Hacer el inventario de toda la madera que se cortó durante todo el siglo XX, nos permitiría entender el daño causado a las cuencas. Pero sí tenemos claro: los dominicanos se dieron cuenta de que había que sembrar. Entonces se pensó que se podía devastar un gran territorio con el pretexto de que se iba a sembrar. A su vez, pronto se entendió que había que hacer un análisis sobre las cuencas. Poco a poco, los bosques dominicanos se quedarían sin árboles y esto era un asunto que tenía que ser tomado en control por los gobiernos. El surgimiento de las áreas protegidas vino a funcionar en un escenario que distaba mucho de la depredación haitiana en el otro lado. Nuestros bosques podrían ser recuperados.

Ante el triste espectáculo de la tumba y la quema, los dominicanos se dieron cuenta que tenían que reponer y sembrar en largos lugares de su territorio. Dentro de la cordillera, podemos observar parajes que ya están más civilizados: hace diez años, estos sitios no tenían una sola casa de excursión o eran lugares de alguna travesía, de algún recorrido para el esparcimiento de viajeros ocasionales. Hoy son lugares muy frecuentados en largas caravanas. La población ha crecido y con ella, los viajes que se hacen todos los fines de semana (y aun en días de semana), para disfrutar las bellezas de las que hablamos en el primer párrafo.

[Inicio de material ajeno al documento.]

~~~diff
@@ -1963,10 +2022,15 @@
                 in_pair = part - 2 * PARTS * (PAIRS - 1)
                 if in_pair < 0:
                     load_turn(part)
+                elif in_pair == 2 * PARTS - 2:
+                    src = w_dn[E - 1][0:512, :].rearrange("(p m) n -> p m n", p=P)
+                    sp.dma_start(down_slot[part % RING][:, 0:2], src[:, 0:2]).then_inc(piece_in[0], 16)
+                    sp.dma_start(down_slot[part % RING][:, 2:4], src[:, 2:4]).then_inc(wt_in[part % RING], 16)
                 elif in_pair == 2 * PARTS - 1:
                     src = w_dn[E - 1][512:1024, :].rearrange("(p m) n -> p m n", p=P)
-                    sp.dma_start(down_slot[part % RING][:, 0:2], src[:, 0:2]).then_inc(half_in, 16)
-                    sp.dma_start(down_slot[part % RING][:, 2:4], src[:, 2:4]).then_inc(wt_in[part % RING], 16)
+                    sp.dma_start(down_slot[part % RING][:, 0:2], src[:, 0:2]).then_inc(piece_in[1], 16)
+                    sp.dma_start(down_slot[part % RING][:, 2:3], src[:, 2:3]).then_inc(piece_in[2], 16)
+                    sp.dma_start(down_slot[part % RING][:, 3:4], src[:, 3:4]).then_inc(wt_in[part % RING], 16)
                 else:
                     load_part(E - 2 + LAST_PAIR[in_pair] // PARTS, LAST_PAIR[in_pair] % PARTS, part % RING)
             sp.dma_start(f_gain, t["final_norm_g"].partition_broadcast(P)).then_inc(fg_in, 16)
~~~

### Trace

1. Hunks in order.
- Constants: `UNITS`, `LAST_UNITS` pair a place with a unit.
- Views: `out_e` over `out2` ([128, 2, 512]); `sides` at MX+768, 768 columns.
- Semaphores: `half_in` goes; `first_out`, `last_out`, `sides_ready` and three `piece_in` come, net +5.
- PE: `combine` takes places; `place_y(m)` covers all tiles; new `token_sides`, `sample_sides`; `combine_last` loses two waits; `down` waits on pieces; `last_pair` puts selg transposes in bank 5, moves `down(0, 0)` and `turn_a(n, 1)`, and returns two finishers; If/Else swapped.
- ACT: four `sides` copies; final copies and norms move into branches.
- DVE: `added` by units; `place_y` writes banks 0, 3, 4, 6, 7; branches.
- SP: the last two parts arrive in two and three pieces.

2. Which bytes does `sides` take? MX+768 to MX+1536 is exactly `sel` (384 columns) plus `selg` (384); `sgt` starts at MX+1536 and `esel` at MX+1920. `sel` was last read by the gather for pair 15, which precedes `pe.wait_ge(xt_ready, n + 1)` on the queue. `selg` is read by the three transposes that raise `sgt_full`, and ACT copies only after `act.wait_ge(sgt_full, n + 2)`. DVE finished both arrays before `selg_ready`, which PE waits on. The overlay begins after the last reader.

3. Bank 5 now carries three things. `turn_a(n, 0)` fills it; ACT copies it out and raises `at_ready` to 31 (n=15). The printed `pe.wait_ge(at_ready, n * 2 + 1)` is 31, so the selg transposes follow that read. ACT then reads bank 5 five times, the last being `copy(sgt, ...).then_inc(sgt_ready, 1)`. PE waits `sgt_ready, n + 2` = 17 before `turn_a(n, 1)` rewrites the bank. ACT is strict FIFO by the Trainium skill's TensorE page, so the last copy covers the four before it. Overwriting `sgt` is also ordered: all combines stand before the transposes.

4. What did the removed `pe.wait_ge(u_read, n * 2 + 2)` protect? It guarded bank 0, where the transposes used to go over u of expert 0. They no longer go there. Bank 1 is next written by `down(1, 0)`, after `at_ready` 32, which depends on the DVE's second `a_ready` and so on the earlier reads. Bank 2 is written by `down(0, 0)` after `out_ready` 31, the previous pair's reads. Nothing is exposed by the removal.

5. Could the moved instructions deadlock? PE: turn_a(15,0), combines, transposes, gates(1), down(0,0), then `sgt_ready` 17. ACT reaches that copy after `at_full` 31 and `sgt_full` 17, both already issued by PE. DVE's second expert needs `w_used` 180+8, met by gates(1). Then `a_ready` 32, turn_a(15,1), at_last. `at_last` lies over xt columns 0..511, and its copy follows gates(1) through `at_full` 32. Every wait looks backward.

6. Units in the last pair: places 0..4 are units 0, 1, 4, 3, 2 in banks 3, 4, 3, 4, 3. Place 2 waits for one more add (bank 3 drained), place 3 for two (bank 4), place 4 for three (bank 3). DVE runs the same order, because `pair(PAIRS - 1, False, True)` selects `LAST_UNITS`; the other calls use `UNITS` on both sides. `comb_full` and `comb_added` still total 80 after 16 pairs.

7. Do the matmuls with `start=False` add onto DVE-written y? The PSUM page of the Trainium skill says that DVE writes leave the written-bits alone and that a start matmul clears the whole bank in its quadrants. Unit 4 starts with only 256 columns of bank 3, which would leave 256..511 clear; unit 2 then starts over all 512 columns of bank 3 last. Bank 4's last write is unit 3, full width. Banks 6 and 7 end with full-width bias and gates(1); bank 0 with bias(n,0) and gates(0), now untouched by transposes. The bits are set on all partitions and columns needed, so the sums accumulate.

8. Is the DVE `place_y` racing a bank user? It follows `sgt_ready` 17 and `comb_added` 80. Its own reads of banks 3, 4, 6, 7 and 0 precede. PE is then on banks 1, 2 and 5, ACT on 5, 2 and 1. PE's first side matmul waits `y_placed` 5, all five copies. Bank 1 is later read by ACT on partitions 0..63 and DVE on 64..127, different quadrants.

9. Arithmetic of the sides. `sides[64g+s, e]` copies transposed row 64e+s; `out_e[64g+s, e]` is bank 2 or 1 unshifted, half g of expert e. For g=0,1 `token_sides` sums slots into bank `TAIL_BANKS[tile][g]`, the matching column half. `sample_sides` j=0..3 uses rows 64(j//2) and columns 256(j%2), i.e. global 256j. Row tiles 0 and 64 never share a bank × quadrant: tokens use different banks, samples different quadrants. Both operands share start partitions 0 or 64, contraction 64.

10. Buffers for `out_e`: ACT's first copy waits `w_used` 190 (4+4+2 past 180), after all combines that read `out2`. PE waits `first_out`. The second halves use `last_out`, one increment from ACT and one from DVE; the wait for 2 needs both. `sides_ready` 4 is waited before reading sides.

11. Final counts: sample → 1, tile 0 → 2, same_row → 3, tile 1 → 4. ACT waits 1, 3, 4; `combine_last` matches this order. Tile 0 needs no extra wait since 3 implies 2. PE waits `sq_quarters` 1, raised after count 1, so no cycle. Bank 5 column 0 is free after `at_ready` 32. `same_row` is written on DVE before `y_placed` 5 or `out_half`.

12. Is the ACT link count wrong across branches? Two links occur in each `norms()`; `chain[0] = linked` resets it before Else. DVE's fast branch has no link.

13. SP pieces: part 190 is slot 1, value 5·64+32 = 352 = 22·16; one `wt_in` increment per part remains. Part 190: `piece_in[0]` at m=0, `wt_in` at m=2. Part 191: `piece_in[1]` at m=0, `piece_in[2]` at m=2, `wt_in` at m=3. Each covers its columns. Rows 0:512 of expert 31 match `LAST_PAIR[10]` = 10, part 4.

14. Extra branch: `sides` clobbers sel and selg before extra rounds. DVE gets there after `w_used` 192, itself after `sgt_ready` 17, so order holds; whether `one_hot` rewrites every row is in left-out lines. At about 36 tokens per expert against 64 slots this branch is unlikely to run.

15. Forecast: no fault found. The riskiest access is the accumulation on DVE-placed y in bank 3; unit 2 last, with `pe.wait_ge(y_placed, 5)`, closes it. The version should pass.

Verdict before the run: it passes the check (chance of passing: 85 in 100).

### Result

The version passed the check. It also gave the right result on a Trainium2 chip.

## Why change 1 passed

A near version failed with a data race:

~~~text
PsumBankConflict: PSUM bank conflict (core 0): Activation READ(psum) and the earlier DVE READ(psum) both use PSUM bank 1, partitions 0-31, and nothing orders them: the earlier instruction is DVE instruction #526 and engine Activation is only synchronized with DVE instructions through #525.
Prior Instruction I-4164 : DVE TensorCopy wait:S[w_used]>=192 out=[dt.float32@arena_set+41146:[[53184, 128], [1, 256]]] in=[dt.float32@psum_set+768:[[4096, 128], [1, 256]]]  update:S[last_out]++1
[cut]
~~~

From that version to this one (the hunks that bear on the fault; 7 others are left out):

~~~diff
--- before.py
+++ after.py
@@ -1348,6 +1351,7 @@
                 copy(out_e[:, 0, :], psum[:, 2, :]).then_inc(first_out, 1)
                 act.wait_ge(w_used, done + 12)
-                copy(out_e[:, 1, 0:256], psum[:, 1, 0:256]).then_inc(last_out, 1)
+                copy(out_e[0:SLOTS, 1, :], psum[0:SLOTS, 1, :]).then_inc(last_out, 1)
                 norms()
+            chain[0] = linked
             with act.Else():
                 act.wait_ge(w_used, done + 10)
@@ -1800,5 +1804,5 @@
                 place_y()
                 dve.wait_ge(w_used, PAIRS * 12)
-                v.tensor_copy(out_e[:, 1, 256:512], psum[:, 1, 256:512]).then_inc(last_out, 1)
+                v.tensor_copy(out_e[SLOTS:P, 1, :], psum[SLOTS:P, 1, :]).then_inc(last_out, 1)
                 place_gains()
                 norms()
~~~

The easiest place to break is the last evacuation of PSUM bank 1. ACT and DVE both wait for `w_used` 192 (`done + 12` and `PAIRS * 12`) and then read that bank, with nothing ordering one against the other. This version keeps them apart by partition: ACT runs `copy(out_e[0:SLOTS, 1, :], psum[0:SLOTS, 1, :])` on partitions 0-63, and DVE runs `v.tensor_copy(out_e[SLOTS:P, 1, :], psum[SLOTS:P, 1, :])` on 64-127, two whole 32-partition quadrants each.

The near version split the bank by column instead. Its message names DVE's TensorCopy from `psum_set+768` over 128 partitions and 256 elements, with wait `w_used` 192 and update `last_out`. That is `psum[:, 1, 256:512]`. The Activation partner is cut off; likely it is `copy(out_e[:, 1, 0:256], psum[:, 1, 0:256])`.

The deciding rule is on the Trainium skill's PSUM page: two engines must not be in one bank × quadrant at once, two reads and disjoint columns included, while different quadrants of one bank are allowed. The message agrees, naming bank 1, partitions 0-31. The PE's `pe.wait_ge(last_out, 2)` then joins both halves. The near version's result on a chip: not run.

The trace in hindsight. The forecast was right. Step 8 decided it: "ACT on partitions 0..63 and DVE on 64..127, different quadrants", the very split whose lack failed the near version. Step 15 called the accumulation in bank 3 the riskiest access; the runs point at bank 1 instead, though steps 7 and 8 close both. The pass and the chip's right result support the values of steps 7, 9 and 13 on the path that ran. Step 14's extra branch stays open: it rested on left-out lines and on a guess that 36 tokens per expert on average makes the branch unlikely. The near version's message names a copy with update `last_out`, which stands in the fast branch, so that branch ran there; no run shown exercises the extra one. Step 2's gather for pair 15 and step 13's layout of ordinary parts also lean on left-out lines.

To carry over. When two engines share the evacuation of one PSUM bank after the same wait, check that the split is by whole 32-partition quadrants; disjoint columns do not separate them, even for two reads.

Como decíamos anteriormente, está claro que uno visita estos lugares con cierto grado de asombro: se ha penetrado de manera profunda por lugares que antes no estaban disponibles. Ha habido un movimiento máximo: grandes grupos de inversión inmobiliaria, junto a grandes capitales, se han unido en una especie de joint venture: se necesitan grandes casas, hay terreno y la belleza es algo que resulta rentable desde el punto del marketing inmobiliario. El viejo aserto explica la dicotomía: una casa en la playa y una casa en la montaña.

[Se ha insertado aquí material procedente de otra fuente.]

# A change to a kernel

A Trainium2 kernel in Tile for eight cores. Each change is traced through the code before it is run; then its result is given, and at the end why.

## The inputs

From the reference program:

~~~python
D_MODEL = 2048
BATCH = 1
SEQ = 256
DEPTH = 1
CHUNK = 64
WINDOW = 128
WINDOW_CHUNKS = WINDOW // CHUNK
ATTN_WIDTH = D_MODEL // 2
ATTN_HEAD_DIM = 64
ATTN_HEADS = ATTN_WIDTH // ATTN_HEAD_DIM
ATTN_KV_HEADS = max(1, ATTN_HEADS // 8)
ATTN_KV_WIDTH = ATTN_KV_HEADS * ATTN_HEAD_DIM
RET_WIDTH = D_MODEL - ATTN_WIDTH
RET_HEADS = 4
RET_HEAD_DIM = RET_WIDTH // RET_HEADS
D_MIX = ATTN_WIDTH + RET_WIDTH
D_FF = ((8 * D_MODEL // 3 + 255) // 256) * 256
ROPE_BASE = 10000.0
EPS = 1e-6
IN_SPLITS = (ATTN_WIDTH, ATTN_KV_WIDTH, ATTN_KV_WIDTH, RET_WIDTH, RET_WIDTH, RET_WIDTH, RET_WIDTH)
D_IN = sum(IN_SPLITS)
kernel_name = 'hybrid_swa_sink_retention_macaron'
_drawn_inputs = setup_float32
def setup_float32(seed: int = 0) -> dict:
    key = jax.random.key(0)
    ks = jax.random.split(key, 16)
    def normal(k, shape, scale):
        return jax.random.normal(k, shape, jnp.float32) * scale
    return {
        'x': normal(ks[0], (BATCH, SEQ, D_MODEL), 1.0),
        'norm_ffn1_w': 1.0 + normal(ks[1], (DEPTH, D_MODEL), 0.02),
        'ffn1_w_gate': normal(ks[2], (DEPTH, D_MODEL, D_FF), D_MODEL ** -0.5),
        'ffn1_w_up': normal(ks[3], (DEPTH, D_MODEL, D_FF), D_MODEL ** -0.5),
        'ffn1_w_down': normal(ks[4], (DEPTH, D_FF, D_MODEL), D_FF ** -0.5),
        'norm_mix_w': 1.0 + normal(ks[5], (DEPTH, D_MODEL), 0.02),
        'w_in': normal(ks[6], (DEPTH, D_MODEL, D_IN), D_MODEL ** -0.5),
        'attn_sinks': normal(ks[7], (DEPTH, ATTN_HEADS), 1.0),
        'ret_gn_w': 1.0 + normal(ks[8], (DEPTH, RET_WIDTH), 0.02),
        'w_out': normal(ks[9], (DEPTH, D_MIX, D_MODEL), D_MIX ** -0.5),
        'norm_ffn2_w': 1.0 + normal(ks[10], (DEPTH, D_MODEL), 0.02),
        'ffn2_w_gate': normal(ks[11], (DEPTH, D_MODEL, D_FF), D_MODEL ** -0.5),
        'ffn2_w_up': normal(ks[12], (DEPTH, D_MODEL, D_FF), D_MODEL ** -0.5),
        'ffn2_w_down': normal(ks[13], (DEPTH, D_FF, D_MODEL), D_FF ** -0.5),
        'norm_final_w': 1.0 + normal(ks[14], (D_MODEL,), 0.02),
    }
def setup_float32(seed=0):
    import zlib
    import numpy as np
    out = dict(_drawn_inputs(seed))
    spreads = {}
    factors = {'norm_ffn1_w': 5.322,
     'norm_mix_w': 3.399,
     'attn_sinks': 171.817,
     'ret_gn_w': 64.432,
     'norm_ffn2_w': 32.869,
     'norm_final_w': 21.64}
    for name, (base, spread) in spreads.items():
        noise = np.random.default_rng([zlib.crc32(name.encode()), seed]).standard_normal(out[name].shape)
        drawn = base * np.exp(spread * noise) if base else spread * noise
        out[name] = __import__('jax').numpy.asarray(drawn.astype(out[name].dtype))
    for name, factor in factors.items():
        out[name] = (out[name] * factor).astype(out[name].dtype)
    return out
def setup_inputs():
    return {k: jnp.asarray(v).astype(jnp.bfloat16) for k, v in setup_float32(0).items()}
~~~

Los mapas son muy importantes y cualquier viajero tiene uno en su vehículo y en su celular. Allí se nos muestra todo un lugar que es detectable para localizarlo y no perderse en el camino. 

Conozco gente que trabajó toda su vida y que amasó “fortuna” para ahora invertirla en estos lugares. También podemos destacar que hay toda una parafernalia de la arquitectura y de la ingeniería en estos lugares: el montaje de un jacuzzi exige de una logística que dejaría impresionado al mejor ingeniero de la Nasa, y eso es mucho decir. Por esta razón, es notable que se exija mucho cuando se invierte en una de estas propiedades en la Cordillera. Cada día mas se nota que hay más fervor por esta zona: me refiero a Constanza o Jarabacoa donde hemos visto inversiones multimillonarias.

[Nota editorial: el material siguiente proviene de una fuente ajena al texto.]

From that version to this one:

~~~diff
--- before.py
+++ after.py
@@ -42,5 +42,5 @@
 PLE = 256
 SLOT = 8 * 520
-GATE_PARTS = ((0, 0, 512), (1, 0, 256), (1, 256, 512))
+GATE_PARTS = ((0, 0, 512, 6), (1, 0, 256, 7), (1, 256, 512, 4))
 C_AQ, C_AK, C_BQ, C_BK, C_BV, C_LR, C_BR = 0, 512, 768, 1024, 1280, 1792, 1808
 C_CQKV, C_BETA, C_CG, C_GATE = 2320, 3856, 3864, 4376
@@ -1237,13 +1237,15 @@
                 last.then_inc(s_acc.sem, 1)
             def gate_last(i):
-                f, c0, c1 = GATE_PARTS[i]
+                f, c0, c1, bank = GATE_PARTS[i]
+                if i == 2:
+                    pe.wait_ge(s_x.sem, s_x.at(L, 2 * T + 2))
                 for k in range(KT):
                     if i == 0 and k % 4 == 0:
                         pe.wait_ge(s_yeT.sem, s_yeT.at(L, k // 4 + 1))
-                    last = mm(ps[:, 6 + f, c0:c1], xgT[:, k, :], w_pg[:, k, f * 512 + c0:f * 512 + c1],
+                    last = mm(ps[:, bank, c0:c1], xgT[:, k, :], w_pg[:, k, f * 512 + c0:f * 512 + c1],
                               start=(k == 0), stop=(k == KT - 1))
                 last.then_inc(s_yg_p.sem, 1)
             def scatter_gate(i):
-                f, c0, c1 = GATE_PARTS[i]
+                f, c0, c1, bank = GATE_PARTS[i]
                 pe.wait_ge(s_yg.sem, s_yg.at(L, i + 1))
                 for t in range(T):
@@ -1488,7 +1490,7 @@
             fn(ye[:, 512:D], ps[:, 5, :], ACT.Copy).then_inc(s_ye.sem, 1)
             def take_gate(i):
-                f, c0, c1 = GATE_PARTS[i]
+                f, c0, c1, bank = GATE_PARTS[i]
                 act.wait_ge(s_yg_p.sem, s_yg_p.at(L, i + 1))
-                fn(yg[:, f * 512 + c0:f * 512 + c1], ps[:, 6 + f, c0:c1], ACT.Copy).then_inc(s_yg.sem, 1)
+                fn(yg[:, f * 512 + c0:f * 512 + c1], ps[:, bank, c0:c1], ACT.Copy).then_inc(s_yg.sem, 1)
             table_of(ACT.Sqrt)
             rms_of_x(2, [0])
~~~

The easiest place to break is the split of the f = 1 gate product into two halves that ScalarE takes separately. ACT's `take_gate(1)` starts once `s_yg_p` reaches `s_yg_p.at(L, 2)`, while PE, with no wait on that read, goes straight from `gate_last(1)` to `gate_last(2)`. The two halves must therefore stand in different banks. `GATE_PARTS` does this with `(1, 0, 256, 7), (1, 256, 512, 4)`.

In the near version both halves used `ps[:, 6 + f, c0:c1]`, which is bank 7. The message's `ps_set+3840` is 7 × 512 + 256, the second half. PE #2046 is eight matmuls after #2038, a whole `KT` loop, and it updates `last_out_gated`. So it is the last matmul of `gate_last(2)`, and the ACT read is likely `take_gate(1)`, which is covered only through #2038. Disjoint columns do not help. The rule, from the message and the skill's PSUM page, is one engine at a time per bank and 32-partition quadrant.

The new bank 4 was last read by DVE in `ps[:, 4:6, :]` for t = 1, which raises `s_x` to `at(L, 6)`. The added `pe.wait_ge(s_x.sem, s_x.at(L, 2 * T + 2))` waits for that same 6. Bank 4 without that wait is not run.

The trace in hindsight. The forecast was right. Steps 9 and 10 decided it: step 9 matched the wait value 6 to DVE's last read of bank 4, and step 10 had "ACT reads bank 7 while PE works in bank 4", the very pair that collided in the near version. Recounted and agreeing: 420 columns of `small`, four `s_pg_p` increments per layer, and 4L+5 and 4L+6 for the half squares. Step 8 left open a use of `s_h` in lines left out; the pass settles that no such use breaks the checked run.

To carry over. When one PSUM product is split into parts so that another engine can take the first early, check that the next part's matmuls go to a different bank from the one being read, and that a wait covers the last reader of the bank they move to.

Hay una razón muy plausible que hace que muchos vengan: el número de carreteras y la conexión de los llamados “caminos vecinales”. Se ha penetrado la Cordillera hasta puntos que no nos habíamos imaginado.

Hoy todo es accesible, pero hay que tener en cuenta algo que verían los historiadores: el proceso social que acarrea el desarrollo urbanístico. En términos económicos, ahí está la producción, enfocando el quehacer de algunas comunidades, al tiempo que otras tienen una característica que muchos han detectado: se trata de una dinámica diferente del chiripero a orillas de la carretera y en pequeños poblados: el billar, la banca, el salón, el taller, el motoconcho y la remesa son ejes fundamentales de la supervivencia de estas comunidades. 

El autor es mercadólogo, escritor y melómano nacido en 1974.